Perhaps you are picking up on what kind of an anti-reason kook this Libeskind is. And his architecture has an explicitly political agenda; nearly every one of his commissions has been a government-funded museum. According to Libeskind, "By dropping the designations form, function, program and engaging in the public and political realm, which is synonymous with architecture, the dynamics of building take on a new dimension."

Indeed, his design does reveal a new dimension ¸ one completely at odds with the philosophy of the fallen towers. The World Trade Center was not constructed to be a political icon; it was a building with a function. It housed the activities of thousands of individuals conducting the business that delivered the financial life-blood to nearly every town on Earth. And the daring, rigid, serious, elegant, vertical lines of the World Trade Center towers reflected the gravity of the work that went on there.

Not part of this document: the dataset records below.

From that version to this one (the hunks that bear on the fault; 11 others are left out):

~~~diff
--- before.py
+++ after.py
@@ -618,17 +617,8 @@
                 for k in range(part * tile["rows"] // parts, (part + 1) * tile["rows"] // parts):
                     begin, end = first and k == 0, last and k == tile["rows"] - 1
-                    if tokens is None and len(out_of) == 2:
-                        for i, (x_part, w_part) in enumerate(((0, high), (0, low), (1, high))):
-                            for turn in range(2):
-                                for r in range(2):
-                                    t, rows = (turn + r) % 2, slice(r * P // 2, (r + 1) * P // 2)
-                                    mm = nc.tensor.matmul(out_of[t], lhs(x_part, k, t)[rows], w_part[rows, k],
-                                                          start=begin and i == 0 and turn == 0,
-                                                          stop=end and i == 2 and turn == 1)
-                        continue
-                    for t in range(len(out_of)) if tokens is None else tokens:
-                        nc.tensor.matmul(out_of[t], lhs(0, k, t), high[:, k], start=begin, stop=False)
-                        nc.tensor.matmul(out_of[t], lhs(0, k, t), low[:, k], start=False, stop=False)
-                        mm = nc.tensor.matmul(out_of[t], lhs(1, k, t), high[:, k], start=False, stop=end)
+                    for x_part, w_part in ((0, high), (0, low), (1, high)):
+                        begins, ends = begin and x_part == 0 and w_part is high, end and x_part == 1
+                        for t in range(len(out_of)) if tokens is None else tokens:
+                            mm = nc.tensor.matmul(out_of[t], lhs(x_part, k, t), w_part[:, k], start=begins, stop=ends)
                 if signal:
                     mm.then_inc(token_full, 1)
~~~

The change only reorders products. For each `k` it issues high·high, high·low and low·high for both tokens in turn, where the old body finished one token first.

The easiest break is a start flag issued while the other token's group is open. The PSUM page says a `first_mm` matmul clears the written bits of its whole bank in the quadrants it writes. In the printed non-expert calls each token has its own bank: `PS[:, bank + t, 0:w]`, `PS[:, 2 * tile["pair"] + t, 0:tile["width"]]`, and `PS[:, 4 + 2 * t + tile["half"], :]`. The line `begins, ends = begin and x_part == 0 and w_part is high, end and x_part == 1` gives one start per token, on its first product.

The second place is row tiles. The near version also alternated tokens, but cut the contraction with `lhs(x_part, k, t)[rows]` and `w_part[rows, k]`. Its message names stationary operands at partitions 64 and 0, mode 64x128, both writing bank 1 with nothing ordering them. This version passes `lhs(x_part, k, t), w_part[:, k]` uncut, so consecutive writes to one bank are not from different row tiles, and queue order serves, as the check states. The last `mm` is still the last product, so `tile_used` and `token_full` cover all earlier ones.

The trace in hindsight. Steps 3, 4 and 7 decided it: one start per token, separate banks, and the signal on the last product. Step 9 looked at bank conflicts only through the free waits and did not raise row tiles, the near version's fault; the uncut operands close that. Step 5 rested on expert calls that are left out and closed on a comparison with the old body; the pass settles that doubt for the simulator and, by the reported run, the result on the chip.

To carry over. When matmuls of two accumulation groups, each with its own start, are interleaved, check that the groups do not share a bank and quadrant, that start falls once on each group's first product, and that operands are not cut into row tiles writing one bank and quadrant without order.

The architecture displayed certainty: certainty of its own function as its stable standard of reference, and certainty about the ability of its architectural language to deal with nearly any force reality could throw at it. In short, the World Trade Center was built on the principle first identified by American architect Louis Sullivan: Form follows function.

But Libeskind despises this philosophy and wishes to redefine architecture as "a document of the unpredictable and an acknowledgement of the uncertain."

Not everybody is buying his nonsense. Even developer Larry Silverstein, who owns the lease on the trade center site, is not commenting on the elements of the plan after saying earlier this month he was not satisfied with the plan. So how did Libeskind get the commission?

Phony patriotic bromides. "The sky will be home again to a towering spire of 1,776 feet high," he wrote. But the Antenna Tower offers no workspace to human beings, devoting the tower instead to gardens. His two large public places, the Park of Heroes and the Wedge of Light, are designed to pay "perpetual tribute to altruism," the view that one has a moral duty to sacrifice one's own life, liberty and happiness to others.

His rhetoric can't camouflage the deconstructive reality of the design: This is no monument to American freedom nor to the independent, rational, productive values of the people who died there. Americans must speak out against this symbol of modern nihilism before construction begins and urge New York to acquire a symbol of the opposite view: a serious, tall skyscraper fit to replace the towers we lost to terrorism.